Reconstruction of Transient Nonuniform Temperature Field in Solid Structures Using Inverse Methods

doi:10.3969/j.issn.1000-1093.2016.12.022

Abstract

Abstract: A new method is presented for reconstruction of internal transient nonuniform temperature field in solid structures . The proposed method consists of a joint of heat conduction calculation and an inverse analysis for boundary parameter estimation using ultrasonic time of flight by conjugate gradient method or sensitivity method. The principle for internal temperature sensing is based on temperature dependence of the velocity of ultrasonic wave that propagates through solid material. Serial simulation and stability analysis are made， in which classic function form of heat flux or constant temperature is estimated to illustrate the calculating accuracy and the factors of influencing two parameter estimation methods. Comparison experiments with a steel plate which single side is heated by hot water are referred. The temperature gradient and its variation estimated by the two methods agree well with the data measured using thermocouples installed in a steel structure.
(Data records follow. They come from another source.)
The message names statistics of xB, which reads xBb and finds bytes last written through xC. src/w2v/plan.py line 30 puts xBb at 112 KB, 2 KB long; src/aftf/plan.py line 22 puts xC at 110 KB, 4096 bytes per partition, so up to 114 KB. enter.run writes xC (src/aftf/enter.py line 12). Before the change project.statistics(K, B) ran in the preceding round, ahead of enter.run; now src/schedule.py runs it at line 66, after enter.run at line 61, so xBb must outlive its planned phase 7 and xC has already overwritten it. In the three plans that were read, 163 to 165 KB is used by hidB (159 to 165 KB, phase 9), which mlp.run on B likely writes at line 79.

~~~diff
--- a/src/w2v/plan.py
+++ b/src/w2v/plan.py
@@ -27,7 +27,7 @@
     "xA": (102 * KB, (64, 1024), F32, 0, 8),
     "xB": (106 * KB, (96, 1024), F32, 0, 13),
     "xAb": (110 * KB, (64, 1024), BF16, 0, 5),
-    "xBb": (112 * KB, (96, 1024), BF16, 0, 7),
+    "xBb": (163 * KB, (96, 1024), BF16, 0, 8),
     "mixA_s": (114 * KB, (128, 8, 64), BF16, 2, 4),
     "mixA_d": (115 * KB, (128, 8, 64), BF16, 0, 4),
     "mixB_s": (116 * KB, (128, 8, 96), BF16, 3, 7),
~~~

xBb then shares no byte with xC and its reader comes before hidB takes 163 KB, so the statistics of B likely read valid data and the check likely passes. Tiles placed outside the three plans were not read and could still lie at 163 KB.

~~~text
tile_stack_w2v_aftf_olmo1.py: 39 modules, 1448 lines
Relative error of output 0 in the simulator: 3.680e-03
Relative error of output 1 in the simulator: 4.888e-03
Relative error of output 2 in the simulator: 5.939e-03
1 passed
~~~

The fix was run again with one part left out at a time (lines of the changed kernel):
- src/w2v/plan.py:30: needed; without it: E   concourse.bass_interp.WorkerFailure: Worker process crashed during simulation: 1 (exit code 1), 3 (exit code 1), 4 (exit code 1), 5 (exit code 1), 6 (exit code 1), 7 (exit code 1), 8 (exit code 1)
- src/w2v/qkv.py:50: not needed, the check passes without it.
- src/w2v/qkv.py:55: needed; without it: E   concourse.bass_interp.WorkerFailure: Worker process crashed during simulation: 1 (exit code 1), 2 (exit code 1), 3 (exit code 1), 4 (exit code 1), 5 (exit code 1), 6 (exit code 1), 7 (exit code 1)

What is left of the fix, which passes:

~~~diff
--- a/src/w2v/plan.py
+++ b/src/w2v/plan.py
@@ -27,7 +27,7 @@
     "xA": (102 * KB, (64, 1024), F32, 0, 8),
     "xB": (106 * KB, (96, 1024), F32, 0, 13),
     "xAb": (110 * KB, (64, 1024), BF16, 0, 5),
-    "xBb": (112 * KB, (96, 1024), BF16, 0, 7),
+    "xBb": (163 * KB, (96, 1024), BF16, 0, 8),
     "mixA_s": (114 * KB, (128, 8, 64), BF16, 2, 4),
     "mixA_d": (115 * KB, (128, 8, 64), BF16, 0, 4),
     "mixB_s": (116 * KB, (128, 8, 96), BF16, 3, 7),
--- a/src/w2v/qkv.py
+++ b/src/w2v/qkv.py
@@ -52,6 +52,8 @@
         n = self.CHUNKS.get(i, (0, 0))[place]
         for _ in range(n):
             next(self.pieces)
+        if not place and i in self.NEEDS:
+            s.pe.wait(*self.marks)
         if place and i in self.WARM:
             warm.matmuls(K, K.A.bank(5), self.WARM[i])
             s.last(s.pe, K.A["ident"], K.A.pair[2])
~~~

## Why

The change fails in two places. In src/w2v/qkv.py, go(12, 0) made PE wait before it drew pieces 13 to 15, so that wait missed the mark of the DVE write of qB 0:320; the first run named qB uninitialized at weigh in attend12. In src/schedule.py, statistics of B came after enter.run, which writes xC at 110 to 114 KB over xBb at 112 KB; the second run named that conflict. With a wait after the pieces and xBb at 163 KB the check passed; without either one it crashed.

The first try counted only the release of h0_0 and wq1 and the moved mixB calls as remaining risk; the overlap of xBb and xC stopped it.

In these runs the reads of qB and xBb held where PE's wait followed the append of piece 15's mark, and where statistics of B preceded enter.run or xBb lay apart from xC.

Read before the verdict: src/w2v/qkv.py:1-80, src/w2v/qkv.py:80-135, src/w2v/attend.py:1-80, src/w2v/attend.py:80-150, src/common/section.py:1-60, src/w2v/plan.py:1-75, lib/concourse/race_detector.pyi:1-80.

The results show that the proposed method is a promising means for high accurate reconstruction of internal transient temperature field in solid structure.
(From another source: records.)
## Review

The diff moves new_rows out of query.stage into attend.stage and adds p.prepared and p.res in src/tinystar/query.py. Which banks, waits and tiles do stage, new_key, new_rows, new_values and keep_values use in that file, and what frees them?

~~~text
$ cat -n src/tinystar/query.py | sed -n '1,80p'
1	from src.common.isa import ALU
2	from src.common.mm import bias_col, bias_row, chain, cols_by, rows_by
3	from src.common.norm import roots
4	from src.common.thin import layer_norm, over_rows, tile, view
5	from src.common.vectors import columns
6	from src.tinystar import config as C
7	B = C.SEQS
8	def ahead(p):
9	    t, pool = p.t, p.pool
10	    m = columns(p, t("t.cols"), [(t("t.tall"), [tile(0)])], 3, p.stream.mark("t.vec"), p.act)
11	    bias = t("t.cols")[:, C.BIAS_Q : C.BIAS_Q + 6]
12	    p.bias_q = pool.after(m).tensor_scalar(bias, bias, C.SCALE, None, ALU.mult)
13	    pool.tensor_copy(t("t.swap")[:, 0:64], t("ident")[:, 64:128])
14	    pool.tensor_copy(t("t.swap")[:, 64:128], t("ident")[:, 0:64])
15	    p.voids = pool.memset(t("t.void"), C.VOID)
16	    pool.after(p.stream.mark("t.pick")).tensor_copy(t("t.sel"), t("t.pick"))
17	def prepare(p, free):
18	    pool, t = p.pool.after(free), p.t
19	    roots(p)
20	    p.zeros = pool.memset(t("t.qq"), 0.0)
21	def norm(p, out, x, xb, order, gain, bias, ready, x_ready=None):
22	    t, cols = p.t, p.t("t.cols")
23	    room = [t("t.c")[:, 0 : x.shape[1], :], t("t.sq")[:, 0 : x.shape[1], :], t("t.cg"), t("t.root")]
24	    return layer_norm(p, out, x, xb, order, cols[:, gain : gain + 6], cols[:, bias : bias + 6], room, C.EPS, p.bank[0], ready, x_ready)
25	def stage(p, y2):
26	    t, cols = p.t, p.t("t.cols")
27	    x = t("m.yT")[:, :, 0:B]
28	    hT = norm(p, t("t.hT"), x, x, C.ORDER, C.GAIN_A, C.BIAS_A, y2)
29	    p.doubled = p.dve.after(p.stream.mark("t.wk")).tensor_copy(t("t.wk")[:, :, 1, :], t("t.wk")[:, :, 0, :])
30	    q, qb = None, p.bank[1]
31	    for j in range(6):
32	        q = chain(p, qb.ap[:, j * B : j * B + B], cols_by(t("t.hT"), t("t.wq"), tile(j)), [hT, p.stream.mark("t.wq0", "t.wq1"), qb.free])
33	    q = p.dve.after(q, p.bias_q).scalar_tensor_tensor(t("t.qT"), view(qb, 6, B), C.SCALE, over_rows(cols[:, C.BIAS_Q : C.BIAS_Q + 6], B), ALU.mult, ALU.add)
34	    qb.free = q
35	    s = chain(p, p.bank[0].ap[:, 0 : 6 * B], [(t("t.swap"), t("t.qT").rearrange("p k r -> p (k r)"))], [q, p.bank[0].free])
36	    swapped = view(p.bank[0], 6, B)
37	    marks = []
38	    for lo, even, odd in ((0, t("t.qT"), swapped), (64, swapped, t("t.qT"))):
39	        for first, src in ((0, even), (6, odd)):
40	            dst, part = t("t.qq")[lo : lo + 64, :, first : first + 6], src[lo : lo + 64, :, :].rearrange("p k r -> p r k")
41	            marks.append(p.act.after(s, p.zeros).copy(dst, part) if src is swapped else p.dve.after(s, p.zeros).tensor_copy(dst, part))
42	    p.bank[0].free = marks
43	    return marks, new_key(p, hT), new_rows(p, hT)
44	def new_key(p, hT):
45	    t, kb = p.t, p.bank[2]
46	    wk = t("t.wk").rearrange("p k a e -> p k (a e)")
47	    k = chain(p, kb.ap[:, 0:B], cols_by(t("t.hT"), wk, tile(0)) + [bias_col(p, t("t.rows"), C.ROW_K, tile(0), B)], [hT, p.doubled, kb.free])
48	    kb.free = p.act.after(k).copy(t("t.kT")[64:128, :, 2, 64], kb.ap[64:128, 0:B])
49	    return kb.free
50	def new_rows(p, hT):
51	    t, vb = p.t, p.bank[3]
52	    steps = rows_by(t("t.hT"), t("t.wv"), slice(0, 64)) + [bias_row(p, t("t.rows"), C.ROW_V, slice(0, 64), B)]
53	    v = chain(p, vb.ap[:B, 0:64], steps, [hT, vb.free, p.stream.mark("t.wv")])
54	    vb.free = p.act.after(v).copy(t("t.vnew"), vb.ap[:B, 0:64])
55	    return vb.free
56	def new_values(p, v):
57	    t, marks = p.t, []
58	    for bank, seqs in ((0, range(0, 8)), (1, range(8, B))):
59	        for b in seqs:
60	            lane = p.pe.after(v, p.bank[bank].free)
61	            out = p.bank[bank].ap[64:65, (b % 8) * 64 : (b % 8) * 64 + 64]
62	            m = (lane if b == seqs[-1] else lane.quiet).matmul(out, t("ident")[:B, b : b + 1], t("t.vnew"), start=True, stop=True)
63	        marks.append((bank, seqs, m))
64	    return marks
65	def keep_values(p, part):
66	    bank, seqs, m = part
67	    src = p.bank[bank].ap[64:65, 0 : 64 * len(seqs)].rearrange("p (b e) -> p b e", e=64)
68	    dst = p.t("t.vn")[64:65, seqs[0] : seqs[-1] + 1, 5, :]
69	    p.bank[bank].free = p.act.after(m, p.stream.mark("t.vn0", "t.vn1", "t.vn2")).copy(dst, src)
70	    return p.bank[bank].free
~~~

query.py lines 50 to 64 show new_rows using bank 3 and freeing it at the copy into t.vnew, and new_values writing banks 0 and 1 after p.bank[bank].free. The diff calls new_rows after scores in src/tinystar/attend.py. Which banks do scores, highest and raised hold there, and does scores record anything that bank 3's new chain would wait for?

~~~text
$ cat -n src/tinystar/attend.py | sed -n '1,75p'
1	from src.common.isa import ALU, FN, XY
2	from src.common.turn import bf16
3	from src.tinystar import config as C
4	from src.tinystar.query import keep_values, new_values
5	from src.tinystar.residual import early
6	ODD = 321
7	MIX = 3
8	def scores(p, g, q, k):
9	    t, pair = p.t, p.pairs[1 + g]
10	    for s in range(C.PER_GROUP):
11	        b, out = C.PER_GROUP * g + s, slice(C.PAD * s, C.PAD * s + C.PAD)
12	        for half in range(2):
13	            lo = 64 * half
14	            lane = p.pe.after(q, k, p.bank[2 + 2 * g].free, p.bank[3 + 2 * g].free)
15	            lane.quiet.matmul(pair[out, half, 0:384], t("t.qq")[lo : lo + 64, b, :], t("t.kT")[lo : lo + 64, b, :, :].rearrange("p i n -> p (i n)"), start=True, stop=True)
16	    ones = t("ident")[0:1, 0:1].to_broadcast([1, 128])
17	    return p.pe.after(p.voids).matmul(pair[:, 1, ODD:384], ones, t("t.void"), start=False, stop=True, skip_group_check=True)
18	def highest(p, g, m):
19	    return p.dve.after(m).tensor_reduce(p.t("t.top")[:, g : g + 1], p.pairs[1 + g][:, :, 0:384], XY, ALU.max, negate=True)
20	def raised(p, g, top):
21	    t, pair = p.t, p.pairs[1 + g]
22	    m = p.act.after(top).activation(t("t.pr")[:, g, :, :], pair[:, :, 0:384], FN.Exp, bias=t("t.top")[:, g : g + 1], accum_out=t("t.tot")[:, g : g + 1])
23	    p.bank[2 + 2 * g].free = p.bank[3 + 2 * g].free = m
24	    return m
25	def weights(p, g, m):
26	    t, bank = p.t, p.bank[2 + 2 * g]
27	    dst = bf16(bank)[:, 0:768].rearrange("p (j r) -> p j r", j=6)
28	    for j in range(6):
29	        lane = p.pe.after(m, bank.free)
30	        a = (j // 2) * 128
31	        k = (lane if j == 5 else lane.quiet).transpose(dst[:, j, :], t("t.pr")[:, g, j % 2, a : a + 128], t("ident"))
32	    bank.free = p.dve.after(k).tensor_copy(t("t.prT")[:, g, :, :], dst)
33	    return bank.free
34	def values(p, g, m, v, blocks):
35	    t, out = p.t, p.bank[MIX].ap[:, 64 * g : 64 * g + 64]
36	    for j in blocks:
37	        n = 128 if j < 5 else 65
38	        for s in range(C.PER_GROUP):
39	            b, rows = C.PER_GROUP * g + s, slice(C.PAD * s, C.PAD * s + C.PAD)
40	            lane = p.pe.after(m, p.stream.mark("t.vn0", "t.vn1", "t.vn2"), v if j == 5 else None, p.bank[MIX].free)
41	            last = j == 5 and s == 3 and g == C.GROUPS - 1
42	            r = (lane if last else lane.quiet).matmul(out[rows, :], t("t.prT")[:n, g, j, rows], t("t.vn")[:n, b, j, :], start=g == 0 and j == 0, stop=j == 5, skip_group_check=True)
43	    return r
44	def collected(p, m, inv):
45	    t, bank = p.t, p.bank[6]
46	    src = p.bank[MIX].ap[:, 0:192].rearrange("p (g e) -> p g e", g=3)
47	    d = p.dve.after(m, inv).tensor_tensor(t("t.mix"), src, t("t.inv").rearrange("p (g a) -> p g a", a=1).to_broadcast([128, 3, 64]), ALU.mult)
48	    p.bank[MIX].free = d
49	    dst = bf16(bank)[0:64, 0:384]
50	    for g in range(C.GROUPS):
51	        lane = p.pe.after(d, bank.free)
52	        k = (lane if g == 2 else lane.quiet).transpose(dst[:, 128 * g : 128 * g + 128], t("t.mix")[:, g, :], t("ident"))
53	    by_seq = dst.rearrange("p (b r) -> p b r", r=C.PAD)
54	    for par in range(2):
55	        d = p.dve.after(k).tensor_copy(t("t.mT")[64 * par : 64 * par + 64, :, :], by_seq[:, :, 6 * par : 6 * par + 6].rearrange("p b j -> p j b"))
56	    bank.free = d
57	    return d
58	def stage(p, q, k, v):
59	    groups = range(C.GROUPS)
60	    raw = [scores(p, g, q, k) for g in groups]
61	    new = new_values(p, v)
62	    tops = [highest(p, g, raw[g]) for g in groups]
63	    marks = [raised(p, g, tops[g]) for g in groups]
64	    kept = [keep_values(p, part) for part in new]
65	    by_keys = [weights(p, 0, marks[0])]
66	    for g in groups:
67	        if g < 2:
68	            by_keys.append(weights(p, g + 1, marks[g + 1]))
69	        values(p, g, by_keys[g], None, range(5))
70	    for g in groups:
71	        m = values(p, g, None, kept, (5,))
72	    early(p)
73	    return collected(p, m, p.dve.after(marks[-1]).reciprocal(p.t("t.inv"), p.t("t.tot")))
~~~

Key words: ordnance science and technology, transient temperature field, ultrasound speed measurement of temperature, reconstruction of temperature field, sensitivity method, conjugate gradient method

CLC Number:

TB942

SHI You-an, WEI Dong, GUI Ye-wei, QIAN Wei-qi, ZENG Lei, LIU Xiao. Reconstruction of Transient Nonuniform Temperature Field in Solid Structures Using Inverse Methods[J]. Acta Armamentarii, 2016, 37(12): 2347-2355.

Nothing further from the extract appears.